Frinstead House, which is on the Silchester Road Estate in west London and neighbours Grenfell, had the message ‘2 years after Grenfell this building still has no sprinklers’ beamed on to it.

In Salford, the statement on NV Buildings was: ‘2 years after Grenfell and this building is still covered in dangerous cladding. #DemandChange’. A leaseholder of a flat there told the Guardian that the 250 households there were being asked to pay up to £3m to remove combustible insulation.

And Cruddas Park House in Newcastle the message was: ‘The fire doors in this building are still not fit for purpose’.
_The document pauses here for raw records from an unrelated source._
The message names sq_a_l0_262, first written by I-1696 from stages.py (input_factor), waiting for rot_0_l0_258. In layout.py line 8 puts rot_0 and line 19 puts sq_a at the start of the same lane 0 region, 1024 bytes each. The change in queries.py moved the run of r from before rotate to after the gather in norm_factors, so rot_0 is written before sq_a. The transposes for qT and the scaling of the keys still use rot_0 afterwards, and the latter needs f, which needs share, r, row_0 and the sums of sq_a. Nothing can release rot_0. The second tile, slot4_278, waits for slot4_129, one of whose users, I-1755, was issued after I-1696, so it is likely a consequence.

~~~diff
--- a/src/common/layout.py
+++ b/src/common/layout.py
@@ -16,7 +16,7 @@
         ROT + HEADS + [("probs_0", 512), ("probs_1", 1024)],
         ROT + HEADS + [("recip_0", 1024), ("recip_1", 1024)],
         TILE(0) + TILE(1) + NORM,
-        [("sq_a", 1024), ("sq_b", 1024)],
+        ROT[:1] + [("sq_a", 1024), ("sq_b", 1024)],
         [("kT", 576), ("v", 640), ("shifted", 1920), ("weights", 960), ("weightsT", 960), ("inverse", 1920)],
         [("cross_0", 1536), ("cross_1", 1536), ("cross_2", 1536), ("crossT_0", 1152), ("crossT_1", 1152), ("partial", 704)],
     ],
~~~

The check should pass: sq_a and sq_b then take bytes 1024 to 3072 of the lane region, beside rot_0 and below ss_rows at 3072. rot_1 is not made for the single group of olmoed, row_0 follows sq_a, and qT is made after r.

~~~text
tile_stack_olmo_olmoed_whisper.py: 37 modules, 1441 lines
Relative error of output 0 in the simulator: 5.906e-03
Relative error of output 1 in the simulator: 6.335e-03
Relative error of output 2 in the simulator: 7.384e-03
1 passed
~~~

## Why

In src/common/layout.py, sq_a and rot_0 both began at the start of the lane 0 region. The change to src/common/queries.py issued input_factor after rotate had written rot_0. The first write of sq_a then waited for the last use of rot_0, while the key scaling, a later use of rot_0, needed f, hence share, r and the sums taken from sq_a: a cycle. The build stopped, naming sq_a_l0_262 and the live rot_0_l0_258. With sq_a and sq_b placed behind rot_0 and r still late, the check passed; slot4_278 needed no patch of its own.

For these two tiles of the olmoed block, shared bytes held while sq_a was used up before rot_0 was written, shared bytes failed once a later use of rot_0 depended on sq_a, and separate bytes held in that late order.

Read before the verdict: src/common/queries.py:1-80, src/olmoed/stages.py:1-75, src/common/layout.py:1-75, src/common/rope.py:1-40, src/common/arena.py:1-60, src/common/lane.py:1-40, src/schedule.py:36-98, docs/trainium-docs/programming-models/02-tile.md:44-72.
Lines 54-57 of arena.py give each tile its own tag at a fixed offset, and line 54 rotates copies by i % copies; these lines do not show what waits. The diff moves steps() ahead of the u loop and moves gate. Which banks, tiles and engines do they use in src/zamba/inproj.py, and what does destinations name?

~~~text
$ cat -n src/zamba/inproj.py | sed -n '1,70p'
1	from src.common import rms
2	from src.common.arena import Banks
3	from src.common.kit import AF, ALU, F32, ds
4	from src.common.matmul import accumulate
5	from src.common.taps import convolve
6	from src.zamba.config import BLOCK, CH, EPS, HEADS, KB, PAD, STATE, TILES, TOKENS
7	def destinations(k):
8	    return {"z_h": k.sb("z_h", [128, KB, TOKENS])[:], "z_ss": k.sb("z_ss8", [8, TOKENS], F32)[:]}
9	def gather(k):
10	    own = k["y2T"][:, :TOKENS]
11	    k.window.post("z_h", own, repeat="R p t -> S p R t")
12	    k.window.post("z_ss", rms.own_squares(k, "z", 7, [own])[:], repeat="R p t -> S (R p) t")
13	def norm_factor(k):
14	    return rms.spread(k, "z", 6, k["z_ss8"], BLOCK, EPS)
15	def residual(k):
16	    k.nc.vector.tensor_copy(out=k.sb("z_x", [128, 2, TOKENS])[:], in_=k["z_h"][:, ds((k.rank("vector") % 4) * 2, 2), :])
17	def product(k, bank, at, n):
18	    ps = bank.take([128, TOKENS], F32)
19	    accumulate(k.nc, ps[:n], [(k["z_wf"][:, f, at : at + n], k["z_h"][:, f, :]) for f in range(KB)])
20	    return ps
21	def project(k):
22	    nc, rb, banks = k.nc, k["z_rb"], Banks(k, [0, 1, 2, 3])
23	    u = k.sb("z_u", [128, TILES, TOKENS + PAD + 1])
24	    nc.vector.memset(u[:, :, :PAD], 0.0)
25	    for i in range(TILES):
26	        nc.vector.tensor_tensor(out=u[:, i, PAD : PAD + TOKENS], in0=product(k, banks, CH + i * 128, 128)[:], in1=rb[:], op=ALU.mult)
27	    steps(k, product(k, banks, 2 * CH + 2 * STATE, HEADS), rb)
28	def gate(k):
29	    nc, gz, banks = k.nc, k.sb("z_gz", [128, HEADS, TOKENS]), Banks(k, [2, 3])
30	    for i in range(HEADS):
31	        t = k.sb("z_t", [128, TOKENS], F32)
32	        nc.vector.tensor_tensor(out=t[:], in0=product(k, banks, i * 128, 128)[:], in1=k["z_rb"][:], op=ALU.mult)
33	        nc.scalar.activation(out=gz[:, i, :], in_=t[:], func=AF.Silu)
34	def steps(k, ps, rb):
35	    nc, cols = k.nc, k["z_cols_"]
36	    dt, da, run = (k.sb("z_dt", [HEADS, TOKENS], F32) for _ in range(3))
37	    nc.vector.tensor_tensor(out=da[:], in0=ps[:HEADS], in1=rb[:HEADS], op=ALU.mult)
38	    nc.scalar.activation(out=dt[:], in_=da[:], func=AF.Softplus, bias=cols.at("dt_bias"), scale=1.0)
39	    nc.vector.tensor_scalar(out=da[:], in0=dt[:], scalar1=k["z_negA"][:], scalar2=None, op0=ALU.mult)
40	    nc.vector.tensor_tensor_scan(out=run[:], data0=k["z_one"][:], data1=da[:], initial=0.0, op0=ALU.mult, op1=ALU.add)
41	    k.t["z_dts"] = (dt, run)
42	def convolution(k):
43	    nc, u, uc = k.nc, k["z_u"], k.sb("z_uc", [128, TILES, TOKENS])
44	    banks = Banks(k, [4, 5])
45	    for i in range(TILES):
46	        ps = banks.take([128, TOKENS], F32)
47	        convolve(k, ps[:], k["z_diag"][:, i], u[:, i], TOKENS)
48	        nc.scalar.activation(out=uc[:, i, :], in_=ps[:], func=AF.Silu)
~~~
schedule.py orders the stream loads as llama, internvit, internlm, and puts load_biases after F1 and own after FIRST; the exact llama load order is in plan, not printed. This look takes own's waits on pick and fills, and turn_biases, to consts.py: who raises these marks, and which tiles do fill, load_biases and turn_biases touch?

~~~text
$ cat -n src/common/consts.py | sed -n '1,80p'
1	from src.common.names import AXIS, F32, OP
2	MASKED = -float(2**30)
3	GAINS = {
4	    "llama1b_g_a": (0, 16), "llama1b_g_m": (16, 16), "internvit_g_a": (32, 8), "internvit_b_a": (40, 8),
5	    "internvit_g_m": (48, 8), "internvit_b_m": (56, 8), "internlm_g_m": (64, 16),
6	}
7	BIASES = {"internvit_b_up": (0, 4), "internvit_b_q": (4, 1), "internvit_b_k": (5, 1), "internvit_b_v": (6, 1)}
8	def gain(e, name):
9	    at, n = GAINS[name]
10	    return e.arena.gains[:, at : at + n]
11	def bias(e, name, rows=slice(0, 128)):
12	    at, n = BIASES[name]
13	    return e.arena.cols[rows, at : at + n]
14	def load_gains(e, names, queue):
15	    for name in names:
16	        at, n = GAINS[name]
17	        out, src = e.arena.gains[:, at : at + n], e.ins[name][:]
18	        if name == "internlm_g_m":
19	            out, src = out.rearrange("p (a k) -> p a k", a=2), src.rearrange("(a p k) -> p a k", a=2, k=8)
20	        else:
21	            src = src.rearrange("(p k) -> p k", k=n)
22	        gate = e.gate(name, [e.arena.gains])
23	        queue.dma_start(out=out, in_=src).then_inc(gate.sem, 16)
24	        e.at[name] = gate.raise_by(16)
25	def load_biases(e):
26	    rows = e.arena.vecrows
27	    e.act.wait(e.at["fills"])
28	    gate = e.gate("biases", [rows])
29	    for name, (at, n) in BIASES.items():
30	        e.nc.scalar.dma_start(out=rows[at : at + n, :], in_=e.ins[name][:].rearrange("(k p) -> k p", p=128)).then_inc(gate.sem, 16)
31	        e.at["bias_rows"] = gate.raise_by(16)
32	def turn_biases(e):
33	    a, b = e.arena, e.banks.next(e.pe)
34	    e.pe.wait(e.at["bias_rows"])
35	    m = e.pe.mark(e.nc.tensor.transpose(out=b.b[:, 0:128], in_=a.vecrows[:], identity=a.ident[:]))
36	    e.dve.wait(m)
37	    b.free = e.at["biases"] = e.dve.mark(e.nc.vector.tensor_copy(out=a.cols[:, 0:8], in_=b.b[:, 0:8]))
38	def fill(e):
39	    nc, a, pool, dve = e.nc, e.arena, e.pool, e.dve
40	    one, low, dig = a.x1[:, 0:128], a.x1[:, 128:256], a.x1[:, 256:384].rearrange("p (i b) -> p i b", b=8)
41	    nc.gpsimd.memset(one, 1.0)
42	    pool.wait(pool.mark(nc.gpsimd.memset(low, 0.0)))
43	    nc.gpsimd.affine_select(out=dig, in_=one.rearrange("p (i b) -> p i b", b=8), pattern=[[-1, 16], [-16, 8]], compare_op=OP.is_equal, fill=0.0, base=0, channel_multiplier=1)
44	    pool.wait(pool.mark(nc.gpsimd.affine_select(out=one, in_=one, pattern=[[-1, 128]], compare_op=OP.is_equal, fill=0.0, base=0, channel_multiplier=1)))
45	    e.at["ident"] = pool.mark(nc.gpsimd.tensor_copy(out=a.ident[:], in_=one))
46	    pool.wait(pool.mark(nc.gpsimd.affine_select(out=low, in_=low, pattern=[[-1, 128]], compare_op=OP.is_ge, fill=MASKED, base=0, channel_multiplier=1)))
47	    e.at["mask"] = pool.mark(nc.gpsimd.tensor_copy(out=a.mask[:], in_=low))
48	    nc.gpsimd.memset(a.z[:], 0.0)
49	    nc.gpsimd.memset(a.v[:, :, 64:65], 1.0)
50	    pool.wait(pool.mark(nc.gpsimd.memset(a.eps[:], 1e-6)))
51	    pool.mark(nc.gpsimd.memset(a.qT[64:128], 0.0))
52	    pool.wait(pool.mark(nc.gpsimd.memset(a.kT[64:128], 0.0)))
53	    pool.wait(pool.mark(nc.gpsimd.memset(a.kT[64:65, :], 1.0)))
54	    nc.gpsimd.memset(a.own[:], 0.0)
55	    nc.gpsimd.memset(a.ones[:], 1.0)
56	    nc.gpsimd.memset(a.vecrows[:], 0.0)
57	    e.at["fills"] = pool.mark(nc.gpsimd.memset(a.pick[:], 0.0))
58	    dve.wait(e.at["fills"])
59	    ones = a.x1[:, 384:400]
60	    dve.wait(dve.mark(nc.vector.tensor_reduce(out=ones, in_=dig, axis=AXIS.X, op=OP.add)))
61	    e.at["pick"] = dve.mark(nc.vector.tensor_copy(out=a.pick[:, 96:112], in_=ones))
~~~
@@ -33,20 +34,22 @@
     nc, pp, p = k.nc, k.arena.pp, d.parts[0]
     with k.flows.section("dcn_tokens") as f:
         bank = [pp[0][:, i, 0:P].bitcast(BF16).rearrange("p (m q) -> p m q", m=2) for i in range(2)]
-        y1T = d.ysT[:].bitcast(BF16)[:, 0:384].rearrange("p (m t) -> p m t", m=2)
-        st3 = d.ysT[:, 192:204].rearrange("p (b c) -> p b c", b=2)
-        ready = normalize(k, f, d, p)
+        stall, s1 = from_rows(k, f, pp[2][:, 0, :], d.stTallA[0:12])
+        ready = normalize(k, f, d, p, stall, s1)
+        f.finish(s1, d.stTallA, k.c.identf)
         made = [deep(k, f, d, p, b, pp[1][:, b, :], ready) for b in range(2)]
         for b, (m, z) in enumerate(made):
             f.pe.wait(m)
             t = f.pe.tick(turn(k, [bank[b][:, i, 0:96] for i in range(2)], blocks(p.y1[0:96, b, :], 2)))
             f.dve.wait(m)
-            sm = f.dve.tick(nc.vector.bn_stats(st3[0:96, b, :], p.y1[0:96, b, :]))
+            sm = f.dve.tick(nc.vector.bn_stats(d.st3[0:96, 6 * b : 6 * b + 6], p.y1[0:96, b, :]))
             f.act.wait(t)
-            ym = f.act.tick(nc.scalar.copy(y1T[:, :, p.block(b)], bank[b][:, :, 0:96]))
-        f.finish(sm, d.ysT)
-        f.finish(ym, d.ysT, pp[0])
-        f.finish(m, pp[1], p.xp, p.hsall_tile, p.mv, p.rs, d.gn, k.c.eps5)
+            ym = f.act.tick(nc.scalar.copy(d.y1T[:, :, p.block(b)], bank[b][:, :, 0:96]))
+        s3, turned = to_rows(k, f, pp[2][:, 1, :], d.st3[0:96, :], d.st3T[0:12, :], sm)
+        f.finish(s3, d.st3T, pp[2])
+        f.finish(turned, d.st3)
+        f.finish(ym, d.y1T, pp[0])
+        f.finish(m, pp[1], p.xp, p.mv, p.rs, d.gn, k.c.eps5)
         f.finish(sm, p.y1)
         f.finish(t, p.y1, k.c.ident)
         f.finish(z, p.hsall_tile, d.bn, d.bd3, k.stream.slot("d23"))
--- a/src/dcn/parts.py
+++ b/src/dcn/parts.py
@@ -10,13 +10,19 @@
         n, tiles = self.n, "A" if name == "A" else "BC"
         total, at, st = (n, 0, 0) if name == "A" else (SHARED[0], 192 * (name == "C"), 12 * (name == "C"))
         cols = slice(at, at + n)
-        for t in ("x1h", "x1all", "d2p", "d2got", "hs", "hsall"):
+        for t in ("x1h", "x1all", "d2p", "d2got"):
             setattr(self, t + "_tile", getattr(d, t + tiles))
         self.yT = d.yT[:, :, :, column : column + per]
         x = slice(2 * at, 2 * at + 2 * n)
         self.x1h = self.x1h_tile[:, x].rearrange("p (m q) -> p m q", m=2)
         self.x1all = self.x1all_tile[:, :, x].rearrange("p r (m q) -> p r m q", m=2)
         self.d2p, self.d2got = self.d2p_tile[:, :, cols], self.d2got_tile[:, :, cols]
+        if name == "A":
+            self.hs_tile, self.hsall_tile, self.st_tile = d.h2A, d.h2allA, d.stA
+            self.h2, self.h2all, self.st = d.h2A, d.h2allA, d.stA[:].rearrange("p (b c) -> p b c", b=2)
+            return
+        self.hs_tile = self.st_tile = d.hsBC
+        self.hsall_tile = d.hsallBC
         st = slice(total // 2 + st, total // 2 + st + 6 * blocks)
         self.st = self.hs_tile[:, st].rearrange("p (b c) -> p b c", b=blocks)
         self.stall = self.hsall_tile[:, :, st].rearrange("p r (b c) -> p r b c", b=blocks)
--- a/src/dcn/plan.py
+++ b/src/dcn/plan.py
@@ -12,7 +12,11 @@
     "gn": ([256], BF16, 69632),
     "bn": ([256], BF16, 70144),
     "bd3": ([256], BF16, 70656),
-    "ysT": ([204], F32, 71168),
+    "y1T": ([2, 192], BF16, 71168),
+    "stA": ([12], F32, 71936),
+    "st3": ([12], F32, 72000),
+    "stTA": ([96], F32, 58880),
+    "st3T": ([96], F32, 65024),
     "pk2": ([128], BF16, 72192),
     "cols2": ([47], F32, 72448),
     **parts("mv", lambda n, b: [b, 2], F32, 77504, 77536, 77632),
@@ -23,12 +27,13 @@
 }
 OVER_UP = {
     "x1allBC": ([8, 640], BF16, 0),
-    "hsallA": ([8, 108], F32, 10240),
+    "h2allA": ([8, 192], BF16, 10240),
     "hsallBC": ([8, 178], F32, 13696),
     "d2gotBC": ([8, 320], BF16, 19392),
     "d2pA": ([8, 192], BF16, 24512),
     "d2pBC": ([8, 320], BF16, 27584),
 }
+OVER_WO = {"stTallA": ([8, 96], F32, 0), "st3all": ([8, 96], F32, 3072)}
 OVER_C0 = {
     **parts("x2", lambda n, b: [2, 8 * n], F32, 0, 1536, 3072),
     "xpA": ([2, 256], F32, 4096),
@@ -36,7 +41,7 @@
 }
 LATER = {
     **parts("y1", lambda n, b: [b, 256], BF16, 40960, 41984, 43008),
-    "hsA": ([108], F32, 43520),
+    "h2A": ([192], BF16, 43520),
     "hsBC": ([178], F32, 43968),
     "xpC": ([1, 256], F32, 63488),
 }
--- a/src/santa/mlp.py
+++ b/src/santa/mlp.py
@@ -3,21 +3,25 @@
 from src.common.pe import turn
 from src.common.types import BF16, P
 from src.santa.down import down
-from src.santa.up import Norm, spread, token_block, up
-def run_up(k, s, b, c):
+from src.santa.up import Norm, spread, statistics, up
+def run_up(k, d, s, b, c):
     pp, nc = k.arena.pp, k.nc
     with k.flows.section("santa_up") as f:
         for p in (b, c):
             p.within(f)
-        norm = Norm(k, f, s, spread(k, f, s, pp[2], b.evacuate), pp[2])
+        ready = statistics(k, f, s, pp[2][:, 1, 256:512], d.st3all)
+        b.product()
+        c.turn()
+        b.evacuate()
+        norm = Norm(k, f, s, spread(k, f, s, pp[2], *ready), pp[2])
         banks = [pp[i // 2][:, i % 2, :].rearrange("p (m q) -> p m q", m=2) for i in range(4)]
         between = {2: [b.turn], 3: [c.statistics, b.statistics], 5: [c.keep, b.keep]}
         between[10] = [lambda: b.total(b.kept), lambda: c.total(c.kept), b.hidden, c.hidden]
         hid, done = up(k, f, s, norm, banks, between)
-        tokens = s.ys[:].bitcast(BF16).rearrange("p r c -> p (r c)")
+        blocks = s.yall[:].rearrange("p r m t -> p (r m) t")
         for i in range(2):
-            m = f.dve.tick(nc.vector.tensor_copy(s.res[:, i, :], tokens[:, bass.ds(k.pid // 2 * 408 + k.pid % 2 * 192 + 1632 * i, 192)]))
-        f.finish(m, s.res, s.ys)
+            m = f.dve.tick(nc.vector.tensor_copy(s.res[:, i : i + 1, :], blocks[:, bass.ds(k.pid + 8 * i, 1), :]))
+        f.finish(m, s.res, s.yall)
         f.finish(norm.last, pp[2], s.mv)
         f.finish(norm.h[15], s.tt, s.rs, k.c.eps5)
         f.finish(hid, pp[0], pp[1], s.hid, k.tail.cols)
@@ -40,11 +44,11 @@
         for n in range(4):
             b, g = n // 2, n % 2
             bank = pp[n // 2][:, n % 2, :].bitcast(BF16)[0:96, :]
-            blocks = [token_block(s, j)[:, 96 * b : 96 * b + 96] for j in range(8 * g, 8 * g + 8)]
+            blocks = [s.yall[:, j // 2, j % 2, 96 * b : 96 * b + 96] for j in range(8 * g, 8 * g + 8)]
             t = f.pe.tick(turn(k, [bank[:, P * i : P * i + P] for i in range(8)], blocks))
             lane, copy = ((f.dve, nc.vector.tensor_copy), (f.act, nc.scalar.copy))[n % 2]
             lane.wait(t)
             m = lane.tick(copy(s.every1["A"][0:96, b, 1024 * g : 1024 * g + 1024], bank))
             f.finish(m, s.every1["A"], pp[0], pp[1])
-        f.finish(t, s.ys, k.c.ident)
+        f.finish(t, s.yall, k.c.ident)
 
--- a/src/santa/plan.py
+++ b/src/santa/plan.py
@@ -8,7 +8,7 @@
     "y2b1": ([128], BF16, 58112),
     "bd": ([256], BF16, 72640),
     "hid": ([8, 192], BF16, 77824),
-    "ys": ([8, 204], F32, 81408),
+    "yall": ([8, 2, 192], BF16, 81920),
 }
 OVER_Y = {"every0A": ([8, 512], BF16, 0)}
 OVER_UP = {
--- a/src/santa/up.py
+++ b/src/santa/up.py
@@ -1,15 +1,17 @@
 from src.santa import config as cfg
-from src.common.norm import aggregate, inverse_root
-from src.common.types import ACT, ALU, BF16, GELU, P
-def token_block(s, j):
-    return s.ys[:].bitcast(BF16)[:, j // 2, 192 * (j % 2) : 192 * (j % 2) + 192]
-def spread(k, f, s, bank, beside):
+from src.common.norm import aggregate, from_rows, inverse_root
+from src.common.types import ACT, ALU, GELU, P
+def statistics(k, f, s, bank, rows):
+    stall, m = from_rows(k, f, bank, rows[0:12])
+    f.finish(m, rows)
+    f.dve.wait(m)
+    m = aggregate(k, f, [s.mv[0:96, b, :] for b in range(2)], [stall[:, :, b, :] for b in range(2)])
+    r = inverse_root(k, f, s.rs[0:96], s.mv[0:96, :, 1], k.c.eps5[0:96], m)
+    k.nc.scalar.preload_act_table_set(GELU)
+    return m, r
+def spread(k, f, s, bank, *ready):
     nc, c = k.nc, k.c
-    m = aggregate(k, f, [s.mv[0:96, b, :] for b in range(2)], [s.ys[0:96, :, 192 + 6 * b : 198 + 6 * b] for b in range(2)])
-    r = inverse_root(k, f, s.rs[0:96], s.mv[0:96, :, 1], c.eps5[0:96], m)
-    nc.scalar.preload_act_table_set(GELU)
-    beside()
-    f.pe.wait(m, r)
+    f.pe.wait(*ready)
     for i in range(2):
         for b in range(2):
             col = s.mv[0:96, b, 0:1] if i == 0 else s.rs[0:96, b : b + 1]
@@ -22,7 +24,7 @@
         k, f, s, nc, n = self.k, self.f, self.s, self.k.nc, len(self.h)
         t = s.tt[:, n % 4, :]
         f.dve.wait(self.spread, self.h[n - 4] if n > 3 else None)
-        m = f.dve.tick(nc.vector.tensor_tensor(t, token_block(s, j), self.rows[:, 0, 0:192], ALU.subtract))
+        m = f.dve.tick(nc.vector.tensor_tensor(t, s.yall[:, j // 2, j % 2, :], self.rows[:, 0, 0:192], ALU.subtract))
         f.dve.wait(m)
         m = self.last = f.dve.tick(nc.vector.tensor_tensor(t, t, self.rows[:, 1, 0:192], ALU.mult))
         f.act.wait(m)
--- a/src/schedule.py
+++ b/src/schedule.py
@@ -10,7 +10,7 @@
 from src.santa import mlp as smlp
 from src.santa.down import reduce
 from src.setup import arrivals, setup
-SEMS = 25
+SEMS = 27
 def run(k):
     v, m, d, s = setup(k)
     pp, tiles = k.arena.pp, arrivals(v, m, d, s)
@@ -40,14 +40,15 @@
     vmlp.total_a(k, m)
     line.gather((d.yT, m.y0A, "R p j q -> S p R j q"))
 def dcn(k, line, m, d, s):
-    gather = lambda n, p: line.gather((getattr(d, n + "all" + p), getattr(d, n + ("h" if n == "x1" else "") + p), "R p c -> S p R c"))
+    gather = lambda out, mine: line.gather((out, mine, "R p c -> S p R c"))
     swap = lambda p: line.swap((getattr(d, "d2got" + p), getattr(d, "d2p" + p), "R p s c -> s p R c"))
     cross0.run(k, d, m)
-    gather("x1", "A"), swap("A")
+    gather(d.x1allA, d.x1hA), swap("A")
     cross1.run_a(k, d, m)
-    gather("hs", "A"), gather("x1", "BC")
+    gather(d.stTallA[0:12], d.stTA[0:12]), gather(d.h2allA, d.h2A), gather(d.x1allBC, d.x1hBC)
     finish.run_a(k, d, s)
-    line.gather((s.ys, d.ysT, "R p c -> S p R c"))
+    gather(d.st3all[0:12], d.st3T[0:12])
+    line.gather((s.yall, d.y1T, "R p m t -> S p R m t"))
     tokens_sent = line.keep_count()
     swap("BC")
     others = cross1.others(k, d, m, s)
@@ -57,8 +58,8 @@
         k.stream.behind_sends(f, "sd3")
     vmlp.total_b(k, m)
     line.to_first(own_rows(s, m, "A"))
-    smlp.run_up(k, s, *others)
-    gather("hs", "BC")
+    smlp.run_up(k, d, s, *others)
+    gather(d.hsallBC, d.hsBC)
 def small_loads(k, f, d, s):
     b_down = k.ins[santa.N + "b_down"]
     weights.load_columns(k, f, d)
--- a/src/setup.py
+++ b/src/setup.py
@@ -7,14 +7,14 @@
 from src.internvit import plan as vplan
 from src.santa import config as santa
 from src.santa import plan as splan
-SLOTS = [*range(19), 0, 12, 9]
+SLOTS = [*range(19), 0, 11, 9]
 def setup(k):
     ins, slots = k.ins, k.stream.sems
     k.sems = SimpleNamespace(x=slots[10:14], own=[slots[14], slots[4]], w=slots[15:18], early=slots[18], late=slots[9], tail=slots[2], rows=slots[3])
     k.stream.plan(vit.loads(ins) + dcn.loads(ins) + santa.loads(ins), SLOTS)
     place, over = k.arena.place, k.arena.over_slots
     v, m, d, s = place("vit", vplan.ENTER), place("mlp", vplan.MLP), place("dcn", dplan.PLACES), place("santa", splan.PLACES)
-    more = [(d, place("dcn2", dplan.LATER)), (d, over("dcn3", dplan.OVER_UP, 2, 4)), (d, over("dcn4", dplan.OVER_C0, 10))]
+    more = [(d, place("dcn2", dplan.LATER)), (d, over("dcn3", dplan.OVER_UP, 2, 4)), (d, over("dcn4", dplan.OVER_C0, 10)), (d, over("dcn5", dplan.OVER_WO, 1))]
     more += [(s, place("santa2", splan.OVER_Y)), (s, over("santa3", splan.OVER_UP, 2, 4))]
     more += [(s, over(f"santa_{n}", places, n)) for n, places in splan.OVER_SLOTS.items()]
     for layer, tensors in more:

Hannah Reid, who lives in the building, told the newspaper that “we are afraid the same thing [as Grenfell] could happen to us. The demands of the people of Grenfell were ignored and the same thing is happening to us. Not just us but all across the country.”

Survivors of the Grenfell fire are joined by fire fighters and supporters for a monthly silent walk to remember the dead and demand justice for the living (Guy Smallman/Getty Images)
Survivors of the Grenfell fire are joined by fire fighters and supporters for a monthly silent walk to remember the dead and demand justice for the living (Guy Smallman/Getty Images)

The anniversary, which falls on Friday 14, will be marked by commemorative services and a silent march through the streets of west London around the tower.